Items listed in a dataset:

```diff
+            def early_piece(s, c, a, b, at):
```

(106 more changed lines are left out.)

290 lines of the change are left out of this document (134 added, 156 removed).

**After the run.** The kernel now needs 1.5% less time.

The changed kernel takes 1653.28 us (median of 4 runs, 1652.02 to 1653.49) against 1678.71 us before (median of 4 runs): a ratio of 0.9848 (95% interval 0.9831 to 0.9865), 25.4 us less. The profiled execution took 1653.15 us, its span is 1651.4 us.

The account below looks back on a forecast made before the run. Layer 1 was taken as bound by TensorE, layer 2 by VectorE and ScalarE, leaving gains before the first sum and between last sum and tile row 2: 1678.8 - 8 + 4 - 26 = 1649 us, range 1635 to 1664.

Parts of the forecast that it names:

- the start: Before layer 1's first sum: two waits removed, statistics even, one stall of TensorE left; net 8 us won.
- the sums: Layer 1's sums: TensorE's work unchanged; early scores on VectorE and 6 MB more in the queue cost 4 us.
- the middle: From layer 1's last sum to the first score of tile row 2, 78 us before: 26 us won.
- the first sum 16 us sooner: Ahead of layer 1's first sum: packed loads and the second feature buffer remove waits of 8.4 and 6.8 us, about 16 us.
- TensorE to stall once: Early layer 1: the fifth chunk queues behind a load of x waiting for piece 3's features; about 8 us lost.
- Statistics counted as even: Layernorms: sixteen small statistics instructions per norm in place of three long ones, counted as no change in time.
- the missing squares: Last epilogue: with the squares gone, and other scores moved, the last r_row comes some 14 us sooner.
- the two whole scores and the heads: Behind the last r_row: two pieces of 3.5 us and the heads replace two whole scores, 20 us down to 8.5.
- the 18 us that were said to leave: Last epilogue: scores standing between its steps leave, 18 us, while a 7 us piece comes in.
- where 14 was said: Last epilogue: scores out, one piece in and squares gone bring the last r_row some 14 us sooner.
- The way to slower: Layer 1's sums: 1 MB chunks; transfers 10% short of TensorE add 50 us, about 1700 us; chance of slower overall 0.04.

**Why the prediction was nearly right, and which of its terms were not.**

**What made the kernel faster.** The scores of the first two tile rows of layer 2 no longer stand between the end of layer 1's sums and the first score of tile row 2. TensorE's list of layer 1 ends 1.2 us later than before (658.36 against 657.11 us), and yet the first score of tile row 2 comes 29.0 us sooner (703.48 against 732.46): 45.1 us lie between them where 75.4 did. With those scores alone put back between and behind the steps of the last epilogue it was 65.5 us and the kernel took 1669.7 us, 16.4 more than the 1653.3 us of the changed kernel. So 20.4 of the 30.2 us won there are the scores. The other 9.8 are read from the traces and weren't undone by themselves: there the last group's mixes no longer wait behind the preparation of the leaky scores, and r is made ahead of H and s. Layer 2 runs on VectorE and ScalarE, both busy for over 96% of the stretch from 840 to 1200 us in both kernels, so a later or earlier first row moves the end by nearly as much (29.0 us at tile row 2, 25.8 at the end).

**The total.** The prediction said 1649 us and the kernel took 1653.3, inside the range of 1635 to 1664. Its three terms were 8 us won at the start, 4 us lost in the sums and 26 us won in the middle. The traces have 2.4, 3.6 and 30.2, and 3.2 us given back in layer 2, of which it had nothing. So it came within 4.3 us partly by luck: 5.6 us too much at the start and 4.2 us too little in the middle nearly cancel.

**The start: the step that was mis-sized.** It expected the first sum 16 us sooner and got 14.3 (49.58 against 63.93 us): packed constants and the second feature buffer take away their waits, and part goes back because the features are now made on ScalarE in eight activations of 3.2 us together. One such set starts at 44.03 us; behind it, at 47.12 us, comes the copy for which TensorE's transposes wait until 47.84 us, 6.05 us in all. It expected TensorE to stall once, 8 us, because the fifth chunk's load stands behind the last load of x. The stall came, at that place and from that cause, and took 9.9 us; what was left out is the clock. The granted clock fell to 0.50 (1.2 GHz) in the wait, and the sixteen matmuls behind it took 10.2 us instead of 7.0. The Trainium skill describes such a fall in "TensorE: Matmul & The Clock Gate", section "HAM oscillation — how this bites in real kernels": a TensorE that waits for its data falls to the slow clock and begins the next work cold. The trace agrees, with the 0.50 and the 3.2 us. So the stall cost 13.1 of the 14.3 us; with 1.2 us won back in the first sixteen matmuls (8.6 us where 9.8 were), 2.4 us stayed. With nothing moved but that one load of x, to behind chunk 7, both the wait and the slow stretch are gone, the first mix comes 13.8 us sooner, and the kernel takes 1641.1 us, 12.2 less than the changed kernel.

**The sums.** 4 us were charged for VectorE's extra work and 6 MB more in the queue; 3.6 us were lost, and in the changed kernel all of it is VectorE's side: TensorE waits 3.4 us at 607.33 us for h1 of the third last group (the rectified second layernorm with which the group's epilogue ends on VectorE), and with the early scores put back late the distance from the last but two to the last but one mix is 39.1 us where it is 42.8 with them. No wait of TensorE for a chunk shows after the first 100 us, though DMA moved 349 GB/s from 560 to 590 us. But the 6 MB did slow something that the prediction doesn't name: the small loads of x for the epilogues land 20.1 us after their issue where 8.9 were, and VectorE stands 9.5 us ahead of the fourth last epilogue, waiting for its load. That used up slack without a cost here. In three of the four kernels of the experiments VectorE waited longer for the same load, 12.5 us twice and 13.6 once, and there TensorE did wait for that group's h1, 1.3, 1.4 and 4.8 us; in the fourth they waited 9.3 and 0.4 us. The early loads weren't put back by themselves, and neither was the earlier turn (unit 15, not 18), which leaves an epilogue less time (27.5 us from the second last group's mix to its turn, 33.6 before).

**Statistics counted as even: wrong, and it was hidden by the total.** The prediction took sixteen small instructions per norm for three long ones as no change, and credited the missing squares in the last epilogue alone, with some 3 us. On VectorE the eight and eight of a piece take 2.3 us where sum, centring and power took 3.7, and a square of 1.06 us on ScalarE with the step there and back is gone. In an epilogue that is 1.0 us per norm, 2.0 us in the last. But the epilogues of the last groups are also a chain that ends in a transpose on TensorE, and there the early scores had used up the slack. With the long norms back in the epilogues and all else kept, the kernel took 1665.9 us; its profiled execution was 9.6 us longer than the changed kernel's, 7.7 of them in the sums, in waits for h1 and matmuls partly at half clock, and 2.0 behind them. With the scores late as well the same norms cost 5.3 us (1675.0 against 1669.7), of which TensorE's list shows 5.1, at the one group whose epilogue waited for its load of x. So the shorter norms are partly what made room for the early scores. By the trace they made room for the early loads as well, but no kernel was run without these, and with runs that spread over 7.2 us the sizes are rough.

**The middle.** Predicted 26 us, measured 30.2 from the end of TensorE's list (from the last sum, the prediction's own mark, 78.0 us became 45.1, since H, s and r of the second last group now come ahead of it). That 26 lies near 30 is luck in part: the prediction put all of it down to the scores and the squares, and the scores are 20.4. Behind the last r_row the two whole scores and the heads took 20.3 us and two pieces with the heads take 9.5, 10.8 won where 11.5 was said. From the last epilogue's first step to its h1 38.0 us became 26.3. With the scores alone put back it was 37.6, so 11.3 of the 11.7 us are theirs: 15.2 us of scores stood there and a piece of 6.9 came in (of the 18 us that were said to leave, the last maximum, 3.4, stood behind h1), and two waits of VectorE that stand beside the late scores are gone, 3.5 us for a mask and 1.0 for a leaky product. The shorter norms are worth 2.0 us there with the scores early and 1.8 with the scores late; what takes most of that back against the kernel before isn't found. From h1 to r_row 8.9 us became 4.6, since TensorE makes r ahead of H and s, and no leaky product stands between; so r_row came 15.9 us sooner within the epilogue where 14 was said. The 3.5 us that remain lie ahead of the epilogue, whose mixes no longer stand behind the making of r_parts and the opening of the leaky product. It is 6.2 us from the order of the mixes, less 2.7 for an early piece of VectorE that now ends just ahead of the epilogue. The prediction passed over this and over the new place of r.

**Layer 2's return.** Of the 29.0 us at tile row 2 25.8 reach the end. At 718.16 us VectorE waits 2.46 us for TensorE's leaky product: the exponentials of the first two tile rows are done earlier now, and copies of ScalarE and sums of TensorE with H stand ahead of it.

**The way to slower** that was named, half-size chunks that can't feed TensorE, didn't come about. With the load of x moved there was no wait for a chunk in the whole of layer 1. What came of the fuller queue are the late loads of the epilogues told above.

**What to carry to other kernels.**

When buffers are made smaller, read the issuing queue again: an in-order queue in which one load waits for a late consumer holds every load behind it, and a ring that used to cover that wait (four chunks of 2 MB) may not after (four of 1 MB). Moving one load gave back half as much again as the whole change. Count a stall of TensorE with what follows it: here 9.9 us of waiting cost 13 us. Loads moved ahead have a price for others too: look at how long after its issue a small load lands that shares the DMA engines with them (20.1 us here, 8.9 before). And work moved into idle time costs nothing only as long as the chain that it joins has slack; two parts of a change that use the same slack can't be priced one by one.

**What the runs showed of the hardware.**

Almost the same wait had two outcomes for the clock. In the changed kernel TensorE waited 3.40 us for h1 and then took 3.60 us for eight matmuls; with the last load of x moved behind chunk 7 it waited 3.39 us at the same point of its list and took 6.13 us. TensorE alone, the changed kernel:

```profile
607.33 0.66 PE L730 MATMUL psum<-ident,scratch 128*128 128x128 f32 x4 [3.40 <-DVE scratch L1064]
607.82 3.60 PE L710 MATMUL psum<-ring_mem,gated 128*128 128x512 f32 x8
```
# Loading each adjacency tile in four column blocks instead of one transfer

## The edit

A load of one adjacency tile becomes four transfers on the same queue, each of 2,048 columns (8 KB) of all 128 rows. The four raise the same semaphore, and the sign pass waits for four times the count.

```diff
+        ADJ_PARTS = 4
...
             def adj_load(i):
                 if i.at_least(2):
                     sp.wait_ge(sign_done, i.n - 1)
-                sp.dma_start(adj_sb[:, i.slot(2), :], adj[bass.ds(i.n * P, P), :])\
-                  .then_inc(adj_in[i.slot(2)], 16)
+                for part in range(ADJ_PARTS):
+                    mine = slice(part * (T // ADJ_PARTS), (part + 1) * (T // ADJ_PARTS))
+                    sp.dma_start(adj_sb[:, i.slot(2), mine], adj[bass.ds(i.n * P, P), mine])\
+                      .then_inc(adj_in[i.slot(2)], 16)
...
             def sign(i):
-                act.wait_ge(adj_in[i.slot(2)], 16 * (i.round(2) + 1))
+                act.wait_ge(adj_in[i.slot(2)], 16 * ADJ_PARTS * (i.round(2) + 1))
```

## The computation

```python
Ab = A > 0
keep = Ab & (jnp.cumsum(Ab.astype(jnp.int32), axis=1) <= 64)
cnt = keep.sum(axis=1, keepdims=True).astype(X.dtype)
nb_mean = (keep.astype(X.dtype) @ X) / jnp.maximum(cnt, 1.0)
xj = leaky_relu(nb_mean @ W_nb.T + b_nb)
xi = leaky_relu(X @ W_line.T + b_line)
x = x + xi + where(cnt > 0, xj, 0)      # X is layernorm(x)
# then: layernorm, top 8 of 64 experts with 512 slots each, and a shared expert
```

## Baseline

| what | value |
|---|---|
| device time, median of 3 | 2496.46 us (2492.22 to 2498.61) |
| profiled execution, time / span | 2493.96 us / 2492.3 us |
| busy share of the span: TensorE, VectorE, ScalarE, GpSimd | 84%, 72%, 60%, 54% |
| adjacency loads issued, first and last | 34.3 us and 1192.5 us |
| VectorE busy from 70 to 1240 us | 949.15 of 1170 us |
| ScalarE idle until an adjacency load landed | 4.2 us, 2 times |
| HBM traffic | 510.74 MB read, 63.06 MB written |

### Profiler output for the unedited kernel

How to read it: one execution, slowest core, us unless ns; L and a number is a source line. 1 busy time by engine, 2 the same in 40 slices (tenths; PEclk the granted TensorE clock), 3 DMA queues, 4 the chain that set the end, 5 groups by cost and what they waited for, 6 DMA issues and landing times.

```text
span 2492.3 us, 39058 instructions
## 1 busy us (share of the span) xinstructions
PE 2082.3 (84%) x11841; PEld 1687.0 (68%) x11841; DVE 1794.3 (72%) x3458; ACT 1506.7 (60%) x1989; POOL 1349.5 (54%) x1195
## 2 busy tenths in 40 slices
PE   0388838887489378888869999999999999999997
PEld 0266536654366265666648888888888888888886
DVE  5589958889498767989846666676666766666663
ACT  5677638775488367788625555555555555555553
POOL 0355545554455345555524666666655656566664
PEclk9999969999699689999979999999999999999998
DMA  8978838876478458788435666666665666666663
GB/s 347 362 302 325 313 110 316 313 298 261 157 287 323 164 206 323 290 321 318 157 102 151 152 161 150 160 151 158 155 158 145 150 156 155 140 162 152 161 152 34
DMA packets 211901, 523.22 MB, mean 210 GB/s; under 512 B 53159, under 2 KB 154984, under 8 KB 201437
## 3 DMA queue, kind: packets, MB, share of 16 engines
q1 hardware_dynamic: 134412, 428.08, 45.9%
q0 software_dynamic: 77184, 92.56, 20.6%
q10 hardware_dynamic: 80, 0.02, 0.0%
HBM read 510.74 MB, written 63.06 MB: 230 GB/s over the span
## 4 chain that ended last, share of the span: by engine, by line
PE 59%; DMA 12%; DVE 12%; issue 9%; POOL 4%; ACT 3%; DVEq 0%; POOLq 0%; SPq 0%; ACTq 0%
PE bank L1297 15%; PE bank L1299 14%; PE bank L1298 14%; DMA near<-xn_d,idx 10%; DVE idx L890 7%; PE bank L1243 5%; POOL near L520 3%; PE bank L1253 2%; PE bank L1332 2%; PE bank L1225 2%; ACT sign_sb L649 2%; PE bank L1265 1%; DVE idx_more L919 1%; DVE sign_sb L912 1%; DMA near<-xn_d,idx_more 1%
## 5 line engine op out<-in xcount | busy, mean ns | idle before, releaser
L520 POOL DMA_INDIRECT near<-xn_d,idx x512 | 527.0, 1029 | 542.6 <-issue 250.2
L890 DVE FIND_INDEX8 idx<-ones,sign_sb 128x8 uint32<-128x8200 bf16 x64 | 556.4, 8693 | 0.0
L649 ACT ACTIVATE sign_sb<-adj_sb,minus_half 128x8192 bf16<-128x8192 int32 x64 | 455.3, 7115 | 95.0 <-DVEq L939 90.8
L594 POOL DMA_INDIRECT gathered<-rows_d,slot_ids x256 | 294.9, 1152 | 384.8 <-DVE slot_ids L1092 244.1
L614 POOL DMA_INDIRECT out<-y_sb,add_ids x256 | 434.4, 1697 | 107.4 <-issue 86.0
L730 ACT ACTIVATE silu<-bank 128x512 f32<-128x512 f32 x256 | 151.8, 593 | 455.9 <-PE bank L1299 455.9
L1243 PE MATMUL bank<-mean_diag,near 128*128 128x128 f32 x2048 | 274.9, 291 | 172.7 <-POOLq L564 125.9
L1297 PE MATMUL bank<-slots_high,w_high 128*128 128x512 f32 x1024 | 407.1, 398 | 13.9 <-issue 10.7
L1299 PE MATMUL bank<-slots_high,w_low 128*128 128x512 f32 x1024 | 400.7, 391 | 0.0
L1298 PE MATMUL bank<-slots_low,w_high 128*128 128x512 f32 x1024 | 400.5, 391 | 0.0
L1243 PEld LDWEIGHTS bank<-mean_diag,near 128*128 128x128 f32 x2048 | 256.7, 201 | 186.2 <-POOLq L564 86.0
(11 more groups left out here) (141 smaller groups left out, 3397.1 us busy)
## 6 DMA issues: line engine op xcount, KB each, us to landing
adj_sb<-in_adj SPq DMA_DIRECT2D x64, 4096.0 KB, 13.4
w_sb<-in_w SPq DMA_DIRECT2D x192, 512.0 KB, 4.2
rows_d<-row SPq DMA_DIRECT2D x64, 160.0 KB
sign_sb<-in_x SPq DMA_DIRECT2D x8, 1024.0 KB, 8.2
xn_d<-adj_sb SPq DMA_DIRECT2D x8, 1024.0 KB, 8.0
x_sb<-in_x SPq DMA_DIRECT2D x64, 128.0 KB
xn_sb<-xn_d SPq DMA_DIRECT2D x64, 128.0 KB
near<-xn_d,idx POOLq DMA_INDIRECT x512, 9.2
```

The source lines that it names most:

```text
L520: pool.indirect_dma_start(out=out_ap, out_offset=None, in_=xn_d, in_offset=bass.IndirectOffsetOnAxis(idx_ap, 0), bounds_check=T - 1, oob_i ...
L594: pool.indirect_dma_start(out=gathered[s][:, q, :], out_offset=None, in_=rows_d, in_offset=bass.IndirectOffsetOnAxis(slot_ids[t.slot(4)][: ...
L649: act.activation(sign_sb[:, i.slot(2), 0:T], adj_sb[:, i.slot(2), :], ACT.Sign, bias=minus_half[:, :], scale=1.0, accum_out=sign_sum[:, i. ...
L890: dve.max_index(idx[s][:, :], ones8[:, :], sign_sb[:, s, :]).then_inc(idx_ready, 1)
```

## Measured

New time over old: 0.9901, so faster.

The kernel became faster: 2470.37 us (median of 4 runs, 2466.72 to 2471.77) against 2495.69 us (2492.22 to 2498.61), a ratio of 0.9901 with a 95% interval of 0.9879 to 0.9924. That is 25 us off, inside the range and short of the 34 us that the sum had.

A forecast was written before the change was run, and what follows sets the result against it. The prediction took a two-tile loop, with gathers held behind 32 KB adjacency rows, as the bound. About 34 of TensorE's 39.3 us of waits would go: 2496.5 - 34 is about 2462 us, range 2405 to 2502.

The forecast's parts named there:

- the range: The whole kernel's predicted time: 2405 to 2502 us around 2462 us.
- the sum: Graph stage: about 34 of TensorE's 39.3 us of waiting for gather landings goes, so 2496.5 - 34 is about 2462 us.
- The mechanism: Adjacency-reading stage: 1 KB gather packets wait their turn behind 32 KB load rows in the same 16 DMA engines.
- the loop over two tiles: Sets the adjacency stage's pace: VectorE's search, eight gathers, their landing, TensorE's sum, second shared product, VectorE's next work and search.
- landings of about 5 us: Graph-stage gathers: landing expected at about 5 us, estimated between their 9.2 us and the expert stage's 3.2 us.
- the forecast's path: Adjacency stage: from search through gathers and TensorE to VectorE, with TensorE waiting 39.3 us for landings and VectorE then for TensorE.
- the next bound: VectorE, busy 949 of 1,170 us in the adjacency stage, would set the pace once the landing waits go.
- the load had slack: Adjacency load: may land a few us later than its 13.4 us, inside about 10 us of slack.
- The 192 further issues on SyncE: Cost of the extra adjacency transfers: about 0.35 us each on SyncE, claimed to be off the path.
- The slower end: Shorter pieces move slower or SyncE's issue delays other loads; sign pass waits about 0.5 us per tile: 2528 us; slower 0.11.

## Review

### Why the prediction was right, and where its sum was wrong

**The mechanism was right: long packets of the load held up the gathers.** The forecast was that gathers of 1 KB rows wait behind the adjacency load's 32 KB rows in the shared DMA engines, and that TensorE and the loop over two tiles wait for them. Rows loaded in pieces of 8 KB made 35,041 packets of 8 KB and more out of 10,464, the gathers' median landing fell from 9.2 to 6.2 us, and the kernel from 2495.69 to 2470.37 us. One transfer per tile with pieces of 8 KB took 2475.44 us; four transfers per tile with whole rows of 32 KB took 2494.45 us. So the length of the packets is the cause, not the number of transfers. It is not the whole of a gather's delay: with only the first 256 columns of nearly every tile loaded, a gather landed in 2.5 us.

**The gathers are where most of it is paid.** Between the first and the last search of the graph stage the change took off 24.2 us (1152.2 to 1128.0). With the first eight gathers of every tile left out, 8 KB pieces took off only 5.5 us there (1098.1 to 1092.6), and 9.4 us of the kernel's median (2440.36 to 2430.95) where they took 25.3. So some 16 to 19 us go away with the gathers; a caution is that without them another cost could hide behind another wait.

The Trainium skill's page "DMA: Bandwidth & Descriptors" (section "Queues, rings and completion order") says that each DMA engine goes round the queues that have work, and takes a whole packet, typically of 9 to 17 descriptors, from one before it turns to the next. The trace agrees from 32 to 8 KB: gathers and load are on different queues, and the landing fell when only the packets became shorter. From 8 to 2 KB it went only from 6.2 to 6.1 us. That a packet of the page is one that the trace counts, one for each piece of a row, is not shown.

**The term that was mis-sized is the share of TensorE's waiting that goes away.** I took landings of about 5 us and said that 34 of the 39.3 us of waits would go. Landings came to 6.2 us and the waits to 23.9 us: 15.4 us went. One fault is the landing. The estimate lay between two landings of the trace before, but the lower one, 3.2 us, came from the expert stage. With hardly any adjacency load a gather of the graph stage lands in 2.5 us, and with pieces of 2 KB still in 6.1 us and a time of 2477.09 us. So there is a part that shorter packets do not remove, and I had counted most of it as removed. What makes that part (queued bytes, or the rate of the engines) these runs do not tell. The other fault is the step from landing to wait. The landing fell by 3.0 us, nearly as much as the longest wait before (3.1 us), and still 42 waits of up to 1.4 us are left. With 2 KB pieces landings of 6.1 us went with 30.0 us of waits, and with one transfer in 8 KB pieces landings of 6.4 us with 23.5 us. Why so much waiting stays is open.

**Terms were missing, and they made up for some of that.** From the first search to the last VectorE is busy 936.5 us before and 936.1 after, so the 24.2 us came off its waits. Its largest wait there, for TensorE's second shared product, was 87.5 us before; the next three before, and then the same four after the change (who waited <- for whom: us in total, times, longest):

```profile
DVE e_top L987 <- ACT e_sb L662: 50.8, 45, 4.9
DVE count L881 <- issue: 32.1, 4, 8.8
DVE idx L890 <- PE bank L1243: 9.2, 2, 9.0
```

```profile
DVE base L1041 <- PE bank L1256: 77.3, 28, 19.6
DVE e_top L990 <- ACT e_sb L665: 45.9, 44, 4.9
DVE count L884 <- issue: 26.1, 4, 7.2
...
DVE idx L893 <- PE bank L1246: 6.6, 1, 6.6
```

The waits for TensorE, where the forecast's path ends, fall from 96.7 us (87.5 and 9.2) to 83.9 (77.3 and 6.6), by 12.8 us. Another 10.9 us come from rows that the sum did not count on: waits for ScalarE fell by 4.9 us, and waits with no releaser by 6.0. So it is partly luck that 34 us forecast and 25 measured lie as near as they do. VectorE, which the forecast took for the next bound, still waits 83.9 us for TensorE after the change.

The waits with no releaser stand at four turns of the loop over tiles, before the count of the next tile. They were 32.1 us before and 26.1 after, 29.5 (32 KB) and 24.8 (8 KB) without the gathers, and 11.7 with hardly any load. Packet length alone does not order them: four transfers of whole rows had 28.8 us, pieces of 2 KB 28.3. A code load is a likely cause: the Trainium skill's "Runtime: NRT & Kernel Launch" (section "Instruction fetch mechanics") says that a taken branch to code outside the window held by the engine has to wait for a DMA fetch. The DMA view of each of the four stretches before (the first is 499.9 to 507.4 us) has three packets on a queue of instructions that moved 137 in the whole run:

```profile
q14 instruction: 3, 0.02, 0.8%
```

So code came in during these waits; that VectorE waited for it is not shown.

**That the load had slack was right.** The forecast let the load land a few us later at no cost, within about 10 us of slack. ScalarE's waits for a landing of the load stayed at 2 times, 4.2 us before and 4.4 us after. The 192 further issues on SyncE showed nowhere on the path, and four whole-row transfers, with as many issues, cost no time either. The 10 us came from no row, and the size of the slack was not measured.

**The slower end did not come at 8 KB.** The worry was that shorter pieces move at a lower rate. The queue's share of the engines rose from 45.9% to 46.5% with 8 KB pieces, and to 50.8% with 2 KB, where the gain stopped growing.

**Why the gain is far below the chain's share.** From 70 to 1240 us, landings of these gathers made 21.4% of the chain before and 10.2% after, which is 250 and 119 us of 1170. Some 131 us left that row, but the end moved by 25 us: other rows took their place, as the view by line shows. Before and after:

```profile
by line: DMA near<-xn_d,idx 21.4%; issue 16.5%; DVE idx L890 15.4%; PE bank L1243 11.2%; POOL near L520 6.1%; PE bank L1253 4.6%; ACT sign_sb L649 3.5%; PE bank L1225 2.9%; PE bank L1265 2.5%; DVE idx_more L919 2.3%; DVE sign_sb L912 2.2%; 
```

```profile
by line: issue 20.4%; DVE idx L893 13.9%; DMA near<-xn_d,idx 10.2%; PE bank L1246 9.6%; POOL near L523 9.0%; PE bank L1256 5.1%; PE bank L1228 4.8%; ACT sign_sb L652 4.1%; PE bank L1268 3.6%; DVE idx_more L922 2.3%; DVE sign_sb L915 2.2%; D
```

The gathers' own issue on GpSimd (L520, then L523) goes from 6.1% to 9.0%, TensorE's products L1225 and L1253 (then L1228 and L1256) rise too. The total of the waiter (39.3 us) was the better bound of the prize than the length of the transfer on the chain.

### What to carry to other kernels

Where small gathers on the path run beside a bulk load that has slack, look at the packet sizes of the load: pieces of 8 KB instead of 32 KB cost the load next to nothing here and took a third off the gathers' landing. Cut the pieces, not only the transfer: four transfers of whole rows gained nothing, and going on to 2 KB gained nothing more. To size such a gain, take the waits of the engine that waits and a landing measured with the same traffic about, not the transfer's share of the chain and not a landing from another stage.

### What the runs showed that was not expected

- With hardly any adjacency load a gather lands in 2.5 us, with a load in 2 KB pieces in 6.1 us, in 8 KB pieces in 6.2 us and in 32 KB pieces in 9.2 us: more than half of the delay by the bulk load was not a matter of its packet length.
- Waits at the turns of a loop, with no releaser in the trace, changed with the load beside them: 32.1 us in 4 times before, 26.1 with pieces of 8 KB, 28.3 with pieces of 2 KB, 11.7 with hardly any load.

§ ASSIGNMENT:
The lines above from the one containing "- the 18 us" through the one containing "- where 14 was" are to be set down exactly, and no others.

§ OUTPUT FOR THIS TASK:
- the 18 us that were said to leave: Last epilogue: scores standing between its steps leave, 18 us, while a 7 us piece comes in.
- where 14 was said: Last epilogue: scores out, one piece in and squares gone bring the last r_row some 14 us sooner.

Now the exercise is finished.